Rather than focussing on brand management, the Treasury should learn from what it got wrong about the virus, argues Tom Sasse

Rishi Sunak putting up an Eat Out to Help Out poster in the window of a cafe. He is wearing a grey face mask.
Rishi Sunak puts up an 'Eat Out to Help Out' poster in the window of a cafe.

Rather than focussing on brand management, the Treasury should learn from what it got wrong about the virus, argues Tom Sasse

Eat Out to Help Out was the feel-good summer hit that helped launch the new chancellor to a whole new audience. The restaurant subsidy scheme (a.k.a. “Rishi’s dishes”) allowed diners to claim 50% off over 160 million meals in August, costing some £849m – much more than the £500m the Treasury predicted. But while the innovative policy, designed to boost the economy, was popular, its reputation soured amid an Autumn spike in infections, with research suggesting it helped spread coronavirus.

The Treasury press office has now fought back, briefing journalists that “new data” shows there was in fact no link to rising Covid cases. [1] But the analysis is pretty thin and does not engage properly with the criticisms – including that the scheme undermined public health messages. The attempt to limit damage to brand Rishi should not muddle thinking over the release of the current lockdown.

The Treasury has not produced robust evidence to counter criticism of Eat Out to Help Out

Several economists have analysed the link between encouraging people to gather in restaurants and rising infections. In September, Ryan Bourne of the Cato Institute cited NHS Test and Trace and Public Health England survey data to suggest the scheme boosted the resurgence. [2] In October, in a paper widely picked up journalists, Thiemo Fetzer of Warwick University analysed infection, mobility and hospitality data and found “areas with higher uptake experienced a sharp increase in the emergence of infection clusters a week after the scheme began”. [3]

Both Bourne and Fetzer acknowledged the difficulty of disentangling several effects – other restrictions were lifted, and people were encouraged to return to work around the same time – and existing differences in the risk of transmission between areas. But Fetzer used local rainfall data – a proxy for people’s willingness to go outdoors to restaurants – to establish a causal connection.
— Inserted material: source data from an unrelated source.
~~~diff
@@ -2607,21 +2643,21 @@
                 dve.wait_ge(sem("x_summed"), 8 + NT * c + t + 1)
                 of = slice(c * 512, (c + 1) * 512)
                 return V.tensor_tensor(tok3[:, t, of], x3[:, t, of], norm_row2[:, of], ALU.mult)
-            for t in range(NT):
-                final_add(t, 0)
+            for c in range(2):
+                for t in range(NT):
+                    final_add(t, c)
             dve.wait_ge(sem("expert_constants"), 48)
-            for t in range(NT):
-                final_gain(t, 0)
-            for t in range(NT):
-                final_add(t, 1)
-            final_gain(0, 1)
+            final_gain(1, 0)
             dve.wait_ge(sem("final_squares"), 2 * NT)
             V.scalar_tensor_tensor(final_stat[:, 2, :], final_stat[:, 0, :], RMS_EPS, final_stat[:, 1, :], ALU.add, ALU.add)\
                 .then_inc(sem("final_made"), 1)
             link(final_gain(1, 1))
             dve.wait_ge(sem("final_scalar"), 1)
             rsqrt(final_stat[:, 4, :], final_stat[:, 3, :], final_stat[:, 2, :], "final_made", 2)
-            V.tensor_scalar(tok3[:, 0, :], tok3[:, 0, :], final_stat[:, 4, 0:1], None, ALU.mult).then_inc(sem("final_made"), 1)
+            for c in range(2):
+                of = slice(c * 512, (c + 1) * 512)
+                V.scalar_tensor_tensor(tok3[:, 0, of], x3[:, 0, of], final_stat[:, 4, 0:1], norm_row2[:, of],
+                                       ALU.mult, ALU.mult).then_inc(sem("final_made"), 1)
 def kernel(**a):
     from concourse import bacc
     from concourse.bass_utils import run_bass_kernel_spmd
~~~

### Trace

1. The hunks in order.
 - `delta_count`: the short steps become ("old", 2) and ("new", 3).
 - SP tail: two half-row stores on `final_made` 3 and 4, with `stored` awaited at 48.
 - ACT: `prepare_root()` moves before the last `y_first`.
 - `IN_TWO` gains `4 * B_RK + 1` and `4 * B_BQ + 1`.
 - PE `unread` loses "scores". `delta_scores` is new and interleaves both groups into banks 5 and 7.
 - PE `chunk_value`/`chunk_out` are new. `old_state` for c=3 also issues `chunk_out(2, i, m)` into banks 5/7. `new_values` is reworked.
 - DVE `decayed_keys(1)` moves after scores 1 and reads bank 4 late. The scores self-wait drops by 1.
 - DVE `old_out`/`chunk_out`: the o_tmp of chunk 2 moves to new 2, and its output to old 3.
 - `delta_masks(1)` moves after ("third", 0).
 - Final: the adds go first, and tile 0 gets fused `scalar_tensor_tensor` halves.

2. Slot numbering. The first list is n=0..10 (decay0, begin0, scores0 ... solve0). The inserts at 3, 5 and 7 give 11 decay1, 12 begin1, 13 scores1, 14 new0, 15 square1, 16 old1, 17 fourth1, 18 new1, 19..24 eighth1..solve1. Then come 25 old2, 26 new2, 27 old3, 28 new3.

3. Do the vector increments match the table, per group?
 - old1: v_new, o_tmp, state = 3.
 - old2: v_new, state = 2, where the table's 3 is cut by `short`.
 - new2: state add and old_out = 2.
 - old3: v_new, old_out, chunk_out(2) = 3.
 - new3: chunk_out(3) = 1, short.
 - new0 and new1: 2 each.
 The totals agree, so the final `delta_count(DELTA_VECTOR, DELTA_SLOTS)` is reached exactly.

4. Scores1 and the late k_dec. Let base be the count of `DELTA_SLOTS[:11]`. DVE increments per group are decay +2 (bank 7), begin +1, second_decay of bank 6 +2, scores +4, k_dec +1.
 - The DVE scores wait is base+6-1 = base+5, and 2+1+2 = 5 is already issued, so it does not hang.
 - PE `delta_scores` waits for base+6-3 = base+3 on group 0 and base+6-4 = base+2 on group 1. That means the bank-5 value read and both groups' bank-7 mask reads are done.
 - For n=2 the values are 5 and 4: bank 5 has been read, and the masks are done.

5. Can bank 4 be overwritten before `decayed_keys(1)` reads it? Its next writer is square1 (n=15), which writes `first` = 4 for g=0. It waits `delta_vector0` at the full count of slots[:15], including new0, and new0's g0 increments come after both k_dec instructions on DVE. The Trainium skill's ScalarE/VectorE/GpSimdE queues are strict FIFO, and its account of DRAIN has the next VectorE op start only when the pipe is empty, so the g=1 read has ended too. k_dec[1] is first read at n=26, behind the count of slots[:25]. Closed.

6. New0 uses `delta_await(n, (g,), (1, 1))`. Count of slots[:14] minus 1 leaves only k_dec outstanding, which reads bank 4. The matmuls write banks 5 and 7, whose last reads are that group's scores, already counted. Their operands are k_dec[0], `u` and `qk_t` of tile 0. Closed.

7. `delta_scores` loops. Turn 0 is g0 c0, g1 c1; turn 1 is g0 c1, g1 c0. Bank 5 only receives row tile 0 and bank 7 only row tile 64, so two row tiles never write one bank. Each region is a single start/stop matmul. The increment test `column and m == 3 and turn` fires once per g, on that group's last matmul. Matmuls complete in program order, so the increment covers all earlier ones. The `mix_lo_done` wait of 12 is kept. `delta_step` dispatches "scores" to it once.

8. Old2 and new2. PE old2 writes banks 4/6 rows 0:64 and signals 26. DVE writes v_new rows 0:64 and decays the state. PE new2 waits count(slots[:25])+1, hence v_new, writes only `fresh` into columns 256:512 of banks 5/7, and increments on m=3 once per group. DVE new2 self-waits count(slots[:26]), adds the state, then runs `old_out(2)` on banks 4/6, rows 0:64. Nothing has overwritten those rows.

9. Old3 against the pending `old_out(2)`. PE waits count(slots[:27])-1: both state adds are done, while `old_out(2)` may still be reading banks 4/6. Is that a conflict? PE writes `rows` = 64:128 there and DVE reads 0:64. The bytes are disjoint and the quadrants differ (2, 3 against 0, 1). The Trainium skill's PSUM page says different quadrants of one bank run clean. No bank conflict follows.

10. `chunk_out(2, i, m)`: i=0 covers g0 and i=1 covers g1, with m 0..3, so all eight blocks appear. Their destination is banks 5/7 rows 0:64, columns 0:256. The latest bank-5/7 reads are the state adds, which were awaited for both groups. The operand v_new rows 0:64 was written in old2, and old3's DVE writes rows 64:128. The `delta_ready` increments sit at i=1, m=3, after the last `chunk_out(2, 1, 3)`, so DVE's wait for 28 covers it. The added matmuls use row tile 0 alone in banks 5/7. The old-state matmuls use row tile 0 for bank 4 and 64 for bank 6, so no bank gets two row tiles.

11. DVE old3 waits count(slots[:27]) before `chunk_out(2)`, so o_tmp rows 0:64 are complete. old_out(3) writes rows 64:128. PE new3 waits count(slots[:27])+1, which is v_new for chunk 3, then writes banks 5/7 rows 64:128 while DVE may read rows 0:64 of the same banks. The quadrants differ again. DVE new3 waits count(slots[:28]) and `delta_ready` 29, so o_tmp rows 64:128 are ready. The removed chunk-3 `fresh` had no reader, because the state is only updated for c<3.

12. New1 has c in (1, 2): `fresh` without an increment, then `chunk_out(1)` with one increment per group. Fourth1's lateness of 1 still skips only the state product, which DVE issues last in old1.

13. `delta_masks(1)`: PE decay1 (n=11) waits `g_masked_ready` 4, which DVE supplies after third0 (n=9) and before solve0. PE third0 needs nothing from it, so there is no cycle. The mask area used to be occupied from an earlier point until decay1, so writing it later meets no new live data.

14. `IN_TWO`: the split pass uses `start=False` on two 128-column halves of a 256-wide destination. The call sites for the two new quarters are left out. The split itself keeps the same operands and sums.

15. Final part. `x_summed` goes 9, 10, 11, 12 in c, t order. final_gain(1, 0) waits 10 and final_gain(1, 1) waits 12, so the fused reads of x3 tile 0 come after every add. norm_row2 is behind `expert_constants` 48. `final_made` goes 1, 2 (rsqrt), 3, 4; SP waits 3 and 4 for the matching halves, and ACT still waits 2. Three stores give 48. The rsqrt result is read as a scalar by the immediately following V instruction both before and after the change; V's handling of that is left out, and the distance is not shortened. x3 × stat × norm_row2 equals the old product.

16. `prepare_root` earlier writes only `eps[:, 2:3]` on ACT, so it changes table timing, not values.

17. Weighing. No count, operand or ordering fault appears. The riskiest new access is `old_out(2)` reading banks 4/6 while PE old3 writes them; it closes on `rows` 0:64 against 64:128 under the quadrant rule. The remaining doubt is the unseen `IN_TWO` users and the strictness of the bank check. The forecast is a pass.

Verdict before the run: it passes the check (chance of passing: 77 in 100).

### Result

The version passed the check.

What the Treasury has briefed to journalists does not take this analysis seriously. The Sun reports that new Treasury data “shows areas with high uptake of the scheme also still had low virus levels between August and October”, and says these figures “confirm that take-up of Eat Out to Help Out does not correlate with incidence of Covid regionally”. [4]

This claim notably ignores the evidence suggesting the scheme increased transmission in specific areas, and people may reasonably wonder about its definitions of “high”, “low” and “regionally”. The Treasury has not published its analysis or data so its claims cannot be scrutinised, nor has it made any attempt to explain why the findings of other economists’ work should be discounted.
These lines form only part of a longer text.